* Problem details
After locating the line with "Nothing earlier fails.", retype it and every later line exactly, stopping at the end of the records.

* Materials provided
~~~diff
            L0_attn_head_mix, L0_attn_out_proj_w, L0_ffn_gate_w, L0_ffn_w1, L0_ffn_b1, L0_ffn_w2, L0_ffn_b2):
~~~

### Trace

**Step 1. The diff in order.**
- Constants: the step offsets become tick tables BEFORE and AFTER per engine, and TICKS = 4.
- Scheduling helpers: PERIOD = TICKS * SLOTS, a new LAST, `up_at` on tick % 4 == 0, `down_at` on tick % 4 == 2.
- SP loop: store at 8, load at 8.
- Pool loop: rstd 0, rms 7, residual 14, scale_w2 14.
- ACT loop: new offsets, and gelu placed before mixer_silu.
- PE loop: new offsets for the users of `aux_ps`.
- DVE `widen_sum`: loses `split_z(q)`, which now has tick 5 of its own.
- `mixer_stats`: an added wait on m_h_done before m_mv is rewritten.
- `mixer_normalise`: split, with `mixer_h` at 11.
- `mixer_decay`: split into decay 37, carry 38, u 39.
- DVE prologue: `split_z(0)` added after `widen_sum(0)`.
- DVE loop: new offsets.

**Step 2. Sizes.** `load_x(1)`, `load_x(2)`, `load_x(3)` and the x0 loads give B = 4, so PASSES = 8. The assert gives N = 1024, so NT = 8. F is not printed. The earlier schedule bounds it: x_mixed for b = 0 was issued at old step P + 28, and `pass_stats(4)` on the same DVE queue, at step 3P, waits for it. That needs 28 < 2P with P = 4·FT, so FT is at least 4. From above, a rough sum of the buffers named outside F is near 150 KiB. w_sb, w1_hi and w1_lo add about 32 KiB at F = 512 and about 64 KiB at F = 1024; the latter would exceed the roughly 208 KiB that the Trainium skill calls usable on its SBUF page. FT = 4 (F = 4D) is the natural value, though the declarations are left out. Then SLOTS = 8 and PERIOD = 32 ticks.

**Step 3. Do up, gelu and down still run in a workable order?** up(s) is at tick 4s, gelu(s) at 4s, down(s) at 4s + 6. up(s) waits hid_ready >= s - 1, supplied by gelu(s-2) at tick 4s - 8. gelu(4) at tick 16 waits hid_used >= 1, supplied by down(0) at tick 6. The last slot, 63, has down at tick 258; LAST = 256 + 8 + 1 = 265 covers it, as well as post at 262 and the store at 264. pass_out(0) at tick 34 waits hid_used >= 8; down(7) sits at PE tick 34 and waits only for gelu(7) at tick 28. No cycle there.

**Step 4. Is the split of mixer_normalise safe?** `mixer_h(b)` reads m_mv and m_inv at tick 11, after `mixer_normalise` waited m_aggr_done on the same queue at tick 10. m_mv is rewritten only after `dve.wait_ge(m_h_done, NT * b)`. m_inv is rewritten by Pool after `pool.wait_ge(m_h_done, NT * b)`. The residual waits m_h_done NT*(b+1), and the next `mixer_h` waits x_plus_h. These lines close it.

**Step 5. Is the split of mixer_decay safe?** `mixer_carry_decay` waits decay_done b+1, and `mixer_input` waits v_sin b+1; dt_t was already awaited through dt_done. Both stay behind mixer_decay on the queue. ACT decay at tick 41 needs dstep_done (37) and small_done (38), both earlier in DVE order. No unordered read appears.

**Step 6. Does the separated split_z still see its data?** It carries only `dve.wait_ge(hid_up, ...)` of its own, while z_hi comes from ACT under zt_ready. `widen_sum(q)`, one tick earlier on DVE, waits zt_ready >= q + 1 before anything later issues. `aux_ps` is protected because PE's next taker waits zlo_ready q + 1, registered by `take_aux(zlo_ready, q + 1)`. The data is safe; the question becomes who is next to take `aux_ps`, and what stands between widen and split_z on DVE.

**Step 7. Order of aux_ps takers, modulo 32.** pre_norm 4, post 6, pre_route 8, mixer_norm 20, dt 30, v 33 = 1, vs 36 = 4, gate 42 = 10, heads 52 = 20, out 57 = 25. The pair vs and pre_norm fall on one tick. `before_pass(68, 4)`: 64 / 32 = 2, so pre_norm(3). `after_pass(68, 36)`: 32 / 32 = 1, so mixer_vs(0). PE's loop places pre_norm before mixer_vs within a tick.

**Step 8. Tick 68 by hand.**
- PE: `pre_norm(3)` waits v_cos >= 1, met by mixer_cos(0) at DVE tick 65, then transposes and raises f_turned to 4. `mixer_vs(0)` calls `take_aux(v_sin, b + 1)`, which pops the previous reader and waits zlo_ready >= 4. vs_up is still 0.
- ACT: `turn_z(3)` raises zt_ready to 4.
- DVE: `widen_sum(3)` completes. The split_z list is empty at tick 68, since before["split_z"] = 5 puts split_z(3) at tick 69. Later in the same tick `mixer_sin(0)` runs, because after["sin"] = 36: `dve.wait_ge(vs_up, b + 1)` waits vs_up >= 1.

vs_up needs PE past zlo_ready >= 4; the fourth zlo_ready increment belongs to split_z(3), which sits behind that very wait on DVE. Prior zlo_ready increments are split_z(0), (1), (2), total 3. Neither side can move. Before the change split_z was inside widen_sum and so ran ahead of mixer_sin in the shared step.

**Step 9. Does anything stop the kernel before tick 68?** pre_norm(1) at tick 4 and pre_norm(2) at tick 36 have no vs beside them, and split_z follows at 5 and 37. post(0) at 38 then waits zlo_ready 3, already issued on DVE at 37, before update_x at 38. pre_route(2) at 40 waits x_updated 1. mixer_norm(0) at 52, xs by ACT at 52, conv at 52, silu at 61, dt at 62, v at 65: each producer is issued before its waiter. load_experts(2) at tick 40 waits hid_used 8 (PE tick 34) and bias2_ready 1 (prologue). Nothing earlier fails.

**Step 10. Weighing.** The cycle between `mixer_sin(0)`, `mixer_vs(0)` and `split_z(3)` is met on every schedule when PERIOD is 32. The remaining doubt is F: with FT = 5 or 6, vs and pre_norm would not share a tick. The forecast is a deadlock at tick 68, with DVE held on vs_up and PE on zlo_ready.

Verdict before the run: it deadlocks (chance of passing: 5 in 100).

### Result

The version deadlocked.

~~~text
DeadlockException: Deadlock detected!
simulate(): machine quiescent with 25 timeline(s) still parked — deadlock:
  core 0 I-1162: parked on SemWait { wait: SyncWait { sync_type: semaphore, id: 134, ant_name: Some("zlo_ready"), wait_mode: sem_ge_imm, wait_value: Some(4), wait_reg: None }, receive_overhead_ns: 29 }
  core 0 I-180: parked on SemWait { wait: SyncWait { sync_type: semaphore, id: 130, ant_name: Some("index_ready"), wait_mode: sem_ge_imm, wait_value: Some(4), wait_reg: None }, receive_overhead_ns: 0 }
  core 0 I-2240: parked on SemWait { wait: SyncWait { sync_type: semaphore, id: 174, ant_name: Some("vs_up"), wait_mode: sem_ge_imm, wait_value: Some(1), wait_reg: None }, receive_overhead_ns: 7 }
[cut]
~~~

* Reply to the task
**Step 9. Does anything stop the kernel before tick 68?** pre_norm(1) at tick 4 and pre_norm(2) at tick 36 have no vs beside them, and split_z follows at 5 and 37. post(0) at 38 then waits zlo_ready 3, already issued on DVE at 37, before update_x at 38. pre_route(2) at 40 waits x_updated 1. mixer_norm(0) at 52, xs by ACT at 52, conv at 52, silu at 61, dt at 62, v at 65: each producer is issued before its waiter. load_experts(2) at tick 40 waits hid_used 8 (PE tick 34) and bias2_ready 1 (prologue). Nothing earlier fails.

**Step 10. Weighing.** The cycle between `mixer_sin(0)`, `mixer_vs(0)` and `split_z(3)` is met on every schedule when PERIOD is 32. The remaining doubt is F: with FT = 5 or 6, vs and pre_norm would not share a tick. The forecast is a deadlock at tick 68, with DVE held on vs_up and PE on zlo_ready.

Verdict before the run: it deadlocks (chance of passing: 5 in 100).

### Result

The version deadlocked.

~~~text
DeadlockException: Deadlock detected!
simulate(): machine quiescent with 25 timeline(s) still parked — deadlock:
  core 0 I-1162: parked on SemWait { wait: SyncWait { sync_type: semaphore, id: 134, ant_name: Some("zlo_ready"), wait_mode: sem_ge_imm, wait_value: Some(4), wait_reg: None }, receive_overhead_ns: 29 }
  core 0 I-180: parked on SemWait { wait: SyncWait { sync_type: semaphore, id: 130, ant_name: Some("index_ready"), wait_mode: sem_ge_imm, wait_value: Some(4), wait_reg: None }, receive_overhead_ns: 0 }
  core 0 I-2240: parked on SemWait { wait: SyncWait { sync_type: semaphore, id: 174, ant_name: Some("vs_up"), wait_mode: sem_ge_imm, wait_value: Some(1), wait_reg: None }, receive_overhead_ns: 7 }
[cut]
~~~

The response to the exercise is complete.